MATERIAL SUPPLIED →
________________

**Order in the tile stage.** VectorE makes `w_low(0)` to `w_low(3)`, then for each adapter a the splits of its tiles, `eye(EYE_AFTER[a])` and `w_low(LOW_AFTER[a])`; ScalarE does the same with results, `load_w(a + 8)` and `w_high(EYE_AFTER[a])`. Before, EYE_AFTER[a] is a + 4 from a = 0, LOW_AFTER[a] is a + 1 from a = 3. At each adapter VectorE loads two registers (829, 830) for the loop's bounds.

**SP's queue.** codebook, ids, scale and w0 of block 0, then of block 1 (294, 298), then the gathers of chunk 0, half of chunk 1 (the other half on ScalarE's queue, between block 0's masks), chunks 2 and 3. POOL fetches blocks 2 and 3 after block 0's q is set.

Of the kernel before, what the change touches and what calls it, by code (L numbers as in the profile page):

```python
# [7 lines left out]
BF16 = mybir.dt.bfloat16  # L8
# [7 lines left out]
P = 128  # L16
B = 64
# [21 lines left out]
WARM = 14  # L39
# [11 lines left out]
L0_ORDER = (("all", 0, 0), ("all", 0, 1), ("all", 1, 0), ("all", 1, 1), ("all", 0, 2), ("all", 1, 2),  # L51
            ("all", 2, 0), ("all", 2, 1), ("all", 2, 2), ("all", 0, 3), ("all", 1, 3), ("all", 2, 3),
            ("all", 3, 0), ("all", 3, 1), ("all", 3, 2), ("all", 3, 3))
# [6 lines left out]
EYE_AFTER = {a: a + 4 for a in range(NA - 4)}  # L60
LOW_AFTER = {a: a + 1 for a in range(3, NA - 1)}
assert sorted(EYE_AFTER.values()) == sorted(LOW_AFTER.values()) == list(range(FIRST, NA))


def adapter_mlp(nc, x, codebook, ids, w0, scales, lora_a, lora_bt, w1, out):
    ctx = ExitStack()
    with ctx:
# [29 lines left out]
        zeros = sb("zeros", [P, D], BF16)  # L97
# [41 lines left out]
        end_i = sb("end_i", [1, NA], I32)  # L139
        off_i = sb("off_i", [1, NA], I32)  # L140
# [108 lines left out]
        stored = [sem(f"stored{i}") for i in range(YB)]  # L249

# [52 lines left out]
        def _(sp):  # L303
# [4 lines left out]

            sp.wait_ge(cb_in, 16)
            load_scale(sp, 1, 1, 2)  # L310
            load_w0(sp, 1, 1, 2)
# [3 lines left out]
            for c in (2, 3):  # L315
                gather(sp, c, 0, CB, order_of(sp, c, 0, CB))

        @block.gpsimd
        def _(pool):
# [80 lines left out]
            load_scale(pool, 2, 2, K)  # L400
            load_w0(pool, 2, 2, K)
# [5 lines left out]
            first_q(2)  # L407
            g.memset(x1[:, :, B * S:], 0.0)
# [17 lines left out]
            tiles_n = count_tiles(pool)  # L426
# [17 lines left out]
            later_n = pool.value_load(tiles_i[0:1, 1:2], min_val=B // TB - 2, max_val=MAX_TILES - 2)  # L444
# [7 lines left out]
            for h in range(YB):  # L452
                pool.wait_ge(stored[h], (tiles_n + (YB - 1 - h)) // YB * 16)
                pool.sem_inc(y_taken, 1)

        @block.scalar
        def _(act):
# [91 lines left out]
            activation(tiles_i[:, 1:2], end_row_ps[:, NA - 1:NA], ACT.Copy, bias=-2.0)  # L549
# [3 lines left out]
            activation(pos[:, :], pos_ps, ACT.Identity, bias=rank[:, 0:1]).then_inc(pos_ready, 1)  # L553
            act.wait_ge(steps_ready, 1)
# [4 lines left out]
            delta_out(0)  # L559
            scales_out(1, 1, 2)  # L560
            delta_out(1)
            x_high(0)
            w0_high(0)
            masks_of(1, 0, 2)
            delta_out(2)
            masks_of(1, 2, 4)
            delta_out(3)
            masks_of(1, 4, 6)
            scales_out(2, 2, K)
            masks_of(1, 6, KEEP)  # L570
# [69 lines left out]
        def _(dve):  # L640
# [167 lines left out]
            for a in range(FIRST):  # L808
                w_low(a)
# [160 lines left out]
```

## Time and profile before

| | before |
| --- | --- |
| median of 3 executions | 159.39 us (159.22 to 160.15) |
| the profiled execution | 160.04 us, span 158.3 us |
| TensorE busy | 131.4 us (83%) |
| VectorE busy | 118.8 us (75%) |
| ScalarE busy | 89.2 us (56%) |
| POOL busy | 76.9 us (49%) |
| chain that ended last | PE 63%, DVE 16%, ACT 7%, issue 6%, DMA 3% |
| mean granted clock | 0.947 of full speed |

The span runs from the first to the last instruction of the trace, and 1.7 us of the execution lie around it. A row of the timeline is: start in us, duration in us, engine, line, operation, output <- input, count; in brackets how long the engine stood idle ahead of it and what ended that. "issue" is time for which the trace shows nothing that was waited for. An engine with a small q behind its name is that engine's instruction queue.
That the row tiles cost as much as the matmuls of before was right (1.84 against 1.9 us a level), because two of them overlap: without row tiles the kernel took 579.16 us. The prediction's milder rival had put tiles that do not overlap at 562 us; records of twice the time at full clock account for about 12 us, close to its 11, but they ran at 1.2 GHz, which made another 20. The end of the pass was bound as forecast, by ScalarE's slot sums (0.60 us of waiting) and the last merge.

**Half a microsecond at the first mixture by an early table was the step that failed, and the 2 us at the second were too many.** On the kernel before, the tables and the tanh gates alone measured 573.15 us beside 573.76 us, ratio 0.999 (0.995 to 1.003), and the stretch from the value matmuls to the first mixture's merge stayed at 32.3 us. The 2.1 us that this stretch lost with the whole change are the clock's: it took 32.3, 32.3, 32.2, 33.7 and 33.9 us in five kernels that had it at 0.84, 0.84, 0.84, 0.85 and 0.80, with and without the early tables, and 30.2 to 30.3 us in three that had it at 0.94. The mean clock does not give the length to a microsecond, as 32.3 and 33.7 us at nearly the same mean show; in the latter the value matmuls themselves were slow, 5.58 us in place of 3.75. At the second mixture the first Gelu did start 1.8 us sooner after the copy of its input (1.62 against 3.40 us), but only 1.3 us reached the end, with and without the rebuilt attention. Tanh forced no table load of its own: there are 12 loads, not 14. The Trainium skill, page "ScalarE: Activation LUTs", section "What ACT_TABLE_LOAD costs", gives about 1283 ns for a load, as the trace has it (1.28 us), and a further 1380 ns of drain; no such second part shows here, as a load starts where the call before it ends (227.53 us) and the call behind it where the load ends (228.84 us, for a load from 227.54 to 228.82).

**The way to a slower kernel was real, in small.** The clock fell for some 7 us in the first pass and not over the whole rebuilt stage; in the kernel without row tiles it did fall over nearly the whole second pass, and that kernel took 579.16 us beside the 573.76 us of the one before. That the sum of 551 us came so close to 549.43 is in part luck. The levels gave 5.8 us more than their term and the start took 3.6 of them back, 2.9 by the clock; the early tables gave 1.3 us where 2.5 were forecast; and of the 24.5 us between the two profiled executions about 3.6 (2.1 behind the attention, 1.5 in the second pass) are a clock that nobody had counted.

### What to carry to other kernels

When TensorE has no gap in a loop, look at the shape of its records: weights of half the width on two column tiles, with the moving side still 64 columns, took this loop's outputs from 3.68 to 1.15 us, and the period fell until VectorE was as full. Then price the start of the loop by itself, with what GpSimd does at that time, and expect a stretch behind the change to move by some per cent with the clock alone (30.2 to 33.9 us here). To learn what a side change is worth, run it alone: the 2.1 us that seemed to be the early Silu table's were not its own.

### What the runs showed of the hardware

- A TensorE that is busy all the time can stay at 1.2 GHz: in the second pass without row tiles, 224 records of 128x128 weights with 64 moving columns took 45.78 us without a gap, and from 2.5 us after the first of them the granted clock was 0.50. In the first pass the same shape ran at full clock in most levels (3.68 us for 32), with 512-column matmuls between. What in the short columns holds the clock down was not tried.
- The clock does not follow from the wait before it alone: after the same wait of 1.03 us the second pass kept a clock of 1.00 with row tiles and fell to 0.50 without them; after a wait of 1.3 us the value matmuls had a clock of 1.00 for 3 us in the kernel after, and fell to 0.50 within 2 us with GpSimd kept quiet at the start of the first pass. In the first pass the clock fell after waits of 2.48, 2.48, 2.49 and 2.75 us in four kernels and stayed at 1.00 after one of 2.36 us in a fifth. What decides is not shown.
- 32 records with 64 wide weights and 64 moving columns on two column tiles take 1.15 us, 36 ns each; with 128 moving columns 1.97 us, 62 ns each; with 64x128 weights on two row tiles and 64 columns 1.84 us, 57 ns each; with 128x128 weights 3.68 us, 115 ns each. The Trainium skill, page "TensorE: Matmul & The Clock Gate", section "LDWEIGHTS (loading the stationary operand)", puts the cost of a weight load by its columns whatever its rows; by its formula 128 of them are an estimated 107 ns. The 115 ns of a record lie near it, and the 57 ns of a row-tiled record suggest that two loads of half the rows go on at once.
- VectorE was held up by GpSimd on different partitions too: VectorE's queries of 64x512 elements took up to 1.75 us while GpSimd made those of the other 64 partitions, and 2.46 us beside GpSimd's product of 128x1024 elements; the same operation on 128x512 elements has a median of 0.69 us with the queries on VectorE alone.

________________

PROBLEM TO SOLVE →
Among the lines above, which ones include the word "stored"? Copy them.

WORKED SOLUTION →
        stored = [sem(f"stored{i}") for i in range(YB)]  # L249
                pool.wait_ge(stored[h], (tiles_n + (YB - 1 - h)) // YB * 16)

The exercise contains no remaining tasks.